GIVEN St John’s focus on agape as the key Christian doctrine, I assumed that Love Island (ITV2, Sundays) would be a documentary travelogue all about Patmos; but, having watched an episode, I am clear that the love in question is in fact eros. Or possibly porneia.
A clutch of young people — all bronzed, gorgeous, like unto Greek gods and goddesses, and like them barely clothed, are marooned in a luxury villa in Majorca, with the express purpose of falling in love with each other — or, at least, entering into the kind of relationship that will function for the time being as an adequate substitute for that happy state.
They are isolated from reality, pampered and cared for, and apparently share a series of double beds in a dormitory. In other words, it is pretty much like Cuddesdon.
I am impressed by that fact that the participants have paired off so neatly. Delving into my recollections, I recall the bitter truth as far more along the lines of: one young woman attracts the attention of all the chaps, or all the girls swoons over one of the chaps. How encouraging that evolution has progressed to the extent that nature has managed to jettison all that jealousy and heartbreak, and each Jack now happily finds his Jill.
ITVPaired off: Kem and Amber, the winners of this year’s Love Island (ITV, Sundays)Over the years, we have had many iterations of so-called “reality shows” in which the underlying impetus has been whether, and when, and with whom any of the contestants would indulge in sexual intercourse. I suppose that we must accord to Love Island at least the accolade of honesty, in that this is now explicitly centre stage as the whole point of the exercise.
The historic building simply soaks up money; the debts currently stand at more hundreds of thousands of pounds than they care to admit; the patrician figurehead escapes his worries for a while by choosing the cloth for his next costume. Which great church or cathedral are we considering? To the relief of the C of E, none of us: a country house and its owner, Desmond MacCarthy, is the subject in Normal for Norfolk (BBC2, Monday of last week).
Mr MacCarthy is a gift for the TV: playing up to his plight as impoverished toff, hamming up for the cameras his eccentric vagueness, without hiding his love for Wiveton Hall and desperation to find some way to make it pay. This is an affectionate portrait, relishing the beauty of house and estate. Perhaps the salvation will be religion, of a kind: the first yoga weekend is a sellout.

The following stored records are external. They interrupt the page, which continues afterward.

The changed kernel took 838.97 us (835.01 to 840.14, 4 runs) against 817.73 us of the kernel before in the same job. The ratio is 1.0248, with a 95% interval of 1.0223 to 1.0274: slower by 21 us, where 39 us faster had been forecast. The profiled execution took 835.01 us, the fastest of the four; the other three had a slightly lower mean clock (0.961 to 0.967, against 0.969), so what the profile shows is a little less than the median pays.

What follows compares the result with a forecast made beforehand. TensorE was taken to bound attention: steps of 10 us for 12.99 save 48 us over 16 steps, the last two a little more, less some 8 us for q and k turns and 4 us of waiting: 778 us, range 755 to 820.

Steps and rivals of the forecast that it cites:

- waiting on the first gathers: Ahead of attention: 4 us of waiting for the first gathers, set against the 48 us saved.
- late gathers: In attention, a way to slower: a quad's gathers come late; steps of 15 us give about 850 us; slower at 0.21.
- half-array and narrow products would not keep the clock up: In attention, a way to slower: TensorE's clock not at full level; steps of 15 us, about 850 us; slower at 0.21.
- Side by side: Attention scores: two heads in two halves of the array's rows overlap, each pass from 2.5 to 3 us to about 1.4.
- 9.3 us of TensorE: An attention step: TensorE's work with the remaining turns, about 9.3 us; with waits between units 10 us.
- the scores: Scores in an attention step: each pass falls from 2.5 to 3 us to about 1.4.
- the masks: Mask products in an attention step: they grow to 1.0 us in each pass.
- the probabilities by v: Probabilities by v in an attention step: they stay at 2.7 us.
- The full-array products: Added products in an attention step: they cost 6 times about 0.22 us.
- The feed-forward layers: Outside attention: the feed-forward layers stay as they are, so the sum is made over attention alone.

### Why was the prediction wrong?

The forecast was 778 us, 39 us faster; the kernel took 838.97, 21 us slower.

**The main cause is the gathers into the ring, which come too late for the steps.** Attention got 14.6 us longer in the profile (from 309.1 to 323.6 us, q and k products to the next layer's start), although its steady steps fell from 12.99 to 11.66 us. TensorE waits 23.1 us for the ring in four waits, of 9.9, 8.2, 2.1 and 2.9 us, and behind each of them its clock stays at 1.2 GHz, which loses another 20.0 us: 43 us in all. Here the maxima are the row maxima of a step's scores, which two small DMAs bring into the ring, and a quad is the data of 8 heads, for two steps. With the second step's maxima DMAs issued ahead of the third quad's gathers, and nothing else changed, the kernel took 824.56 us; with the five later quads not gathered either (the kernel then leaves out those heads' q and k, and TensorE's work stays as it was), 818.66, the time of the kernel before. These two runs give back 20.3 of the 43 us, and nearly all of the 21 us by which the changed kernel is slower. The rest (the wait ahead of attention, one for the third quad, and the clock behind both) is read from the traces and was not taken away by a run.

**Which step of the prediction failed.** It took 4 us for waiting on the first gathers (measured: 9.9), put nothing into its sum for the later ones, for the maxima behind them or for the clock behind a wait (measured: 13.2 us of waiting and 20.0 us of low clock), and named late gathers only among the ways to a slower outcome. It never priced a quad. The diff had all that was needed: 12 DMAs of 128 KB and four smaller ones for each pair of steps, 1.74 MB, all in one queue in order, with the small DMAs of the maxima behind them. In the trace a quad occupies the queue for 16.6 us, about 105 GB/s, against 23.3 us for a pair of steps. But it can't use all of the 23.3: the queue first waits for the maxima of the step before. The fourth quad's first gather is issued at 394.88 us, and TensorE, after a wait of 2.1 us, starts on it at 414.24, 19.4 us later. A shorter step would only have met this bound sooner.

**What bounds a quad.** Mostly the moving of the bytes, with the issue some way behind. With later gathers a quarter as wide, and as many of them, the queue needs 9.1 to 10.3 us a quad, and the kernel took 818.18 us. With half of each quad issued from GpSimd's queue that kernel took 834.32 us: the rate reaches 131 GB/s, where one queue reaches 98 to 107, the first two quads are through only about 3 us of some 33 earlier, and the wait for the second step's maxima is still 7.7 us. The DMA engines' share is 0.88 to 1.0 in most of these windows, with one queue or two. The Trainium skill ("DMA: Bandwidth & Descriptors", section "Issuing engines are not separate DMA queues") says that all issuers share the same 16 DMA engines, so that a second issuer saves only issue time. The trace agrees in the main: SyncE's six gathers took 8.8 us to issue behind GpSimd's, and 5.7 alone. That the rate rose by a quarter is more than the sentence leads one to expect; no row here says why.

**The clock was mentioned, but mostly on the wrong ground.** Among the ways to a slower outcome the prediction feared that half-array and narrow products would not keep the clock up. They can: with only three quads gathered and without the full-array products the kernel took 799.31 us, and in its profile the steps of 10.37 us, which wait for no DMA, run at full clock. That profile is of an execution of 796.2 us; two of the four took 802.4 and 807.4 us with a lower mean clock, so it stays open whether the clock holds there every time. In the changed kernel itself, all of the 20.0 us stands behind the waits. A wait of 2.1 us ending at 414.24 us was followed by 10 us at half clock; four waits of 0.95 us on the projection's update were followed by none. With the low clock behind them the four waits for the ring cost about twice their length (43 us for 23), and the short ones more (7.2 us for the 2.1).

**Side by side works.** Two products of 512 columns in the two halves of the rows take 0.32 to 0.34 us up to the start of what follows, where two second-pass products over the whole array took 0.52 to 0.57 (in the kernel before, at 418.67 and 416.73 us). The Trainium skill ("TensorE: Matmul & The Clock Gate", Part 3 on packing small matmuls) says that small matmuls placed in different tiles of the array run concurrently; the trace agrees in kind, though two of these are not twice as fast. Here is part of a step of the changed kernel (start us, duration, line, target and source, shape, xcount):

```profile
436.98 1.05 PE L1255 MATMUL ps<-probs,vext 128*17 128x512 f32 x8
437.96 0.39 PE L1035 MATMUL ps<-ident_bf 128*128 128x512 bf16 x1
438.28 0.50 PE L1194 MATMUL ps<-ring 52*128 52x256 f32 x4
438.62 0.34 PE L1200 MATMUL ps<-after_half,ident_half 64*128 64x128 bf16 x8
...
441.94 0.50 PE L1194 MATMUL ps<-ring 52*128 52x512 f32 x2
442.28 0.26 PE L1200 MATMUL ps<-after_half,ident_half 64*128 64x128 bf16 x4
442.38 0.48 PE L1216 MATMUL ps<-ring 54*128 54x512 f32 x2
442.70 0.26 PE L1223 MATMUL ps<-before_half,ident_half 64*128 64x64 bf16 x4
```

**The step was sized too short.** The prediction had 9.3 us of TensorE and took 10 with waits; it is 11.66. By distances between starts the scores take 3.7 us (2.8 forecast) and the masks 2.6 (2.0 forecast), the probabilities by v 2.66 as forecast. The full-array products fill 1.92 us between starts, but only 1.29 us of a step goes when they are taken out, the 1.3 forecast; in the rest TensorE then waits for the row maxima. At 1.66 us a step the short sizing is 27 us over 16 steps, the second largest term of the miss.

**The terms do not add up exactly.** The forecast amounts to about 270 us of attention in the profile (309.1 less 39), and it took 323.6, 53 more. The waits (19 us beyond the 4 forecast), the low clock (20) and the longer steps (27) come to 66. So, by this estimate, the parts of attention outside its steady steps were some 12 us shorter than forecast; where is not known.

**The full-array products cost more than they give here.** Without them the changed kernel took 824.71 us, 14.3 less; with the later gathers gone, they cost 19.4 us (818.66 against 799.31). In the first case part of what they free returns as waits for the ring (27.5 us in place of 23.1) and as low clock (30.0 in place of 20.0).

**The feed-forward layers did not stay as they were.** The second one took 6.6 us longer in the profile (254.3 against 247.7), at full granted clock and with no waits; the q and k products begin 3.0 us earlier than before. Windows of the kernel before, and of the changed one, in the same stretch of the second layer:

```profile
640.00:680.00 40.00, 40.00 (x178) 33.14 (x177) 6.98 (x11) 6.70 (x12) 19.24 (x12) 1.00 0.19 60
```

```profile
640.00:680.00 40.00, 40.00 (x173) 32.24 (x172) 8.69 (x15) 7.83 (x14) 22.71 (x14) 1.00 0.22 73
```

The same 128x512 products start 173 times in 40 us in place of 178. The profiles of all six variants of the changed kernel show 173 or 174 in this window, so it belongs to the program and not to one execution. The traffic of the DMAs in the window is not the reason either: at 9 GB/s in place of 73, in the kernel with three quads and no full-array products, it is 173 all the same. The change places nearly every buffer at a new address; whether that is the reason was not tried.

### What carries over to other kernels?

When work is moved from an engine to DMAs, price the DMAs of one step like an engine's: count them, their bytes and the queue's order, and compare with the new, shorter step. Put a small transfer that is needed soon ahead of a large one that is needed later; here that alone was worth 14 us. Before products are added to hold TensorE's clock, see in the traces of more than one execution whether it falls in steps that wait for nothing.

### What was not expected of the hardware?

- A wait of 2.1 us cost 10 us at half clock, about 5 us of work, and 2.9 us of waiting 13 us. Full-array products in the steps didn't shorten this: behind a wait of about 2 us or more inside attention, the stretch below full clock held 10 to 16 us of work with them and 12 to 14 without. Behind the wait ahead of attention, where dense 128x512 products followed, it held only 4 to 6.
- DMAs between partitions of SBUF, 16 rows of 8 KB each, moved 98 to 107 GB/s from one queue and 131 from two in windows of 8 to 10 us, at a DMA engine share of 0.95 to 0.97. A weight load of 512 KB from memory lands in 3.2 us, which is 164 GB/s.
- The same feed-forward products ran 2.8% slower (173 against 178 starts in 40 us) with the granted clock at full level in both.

The Mash Report (BBC2, Thursday of last week), fronted by Nish Kumar, makes a good stab at humorous commentary on current affairs. As usual, much of the best material is self-referential, poking fun at the ludicrous conventions of popular media.
I particularly enjoyed the sequences purporting to read out tweets as they were sent into the programme: universally, of course, critical and offensive. The presenter’s desperation revealed the resounding “No” in response to his underlying question: does anybody out there love us?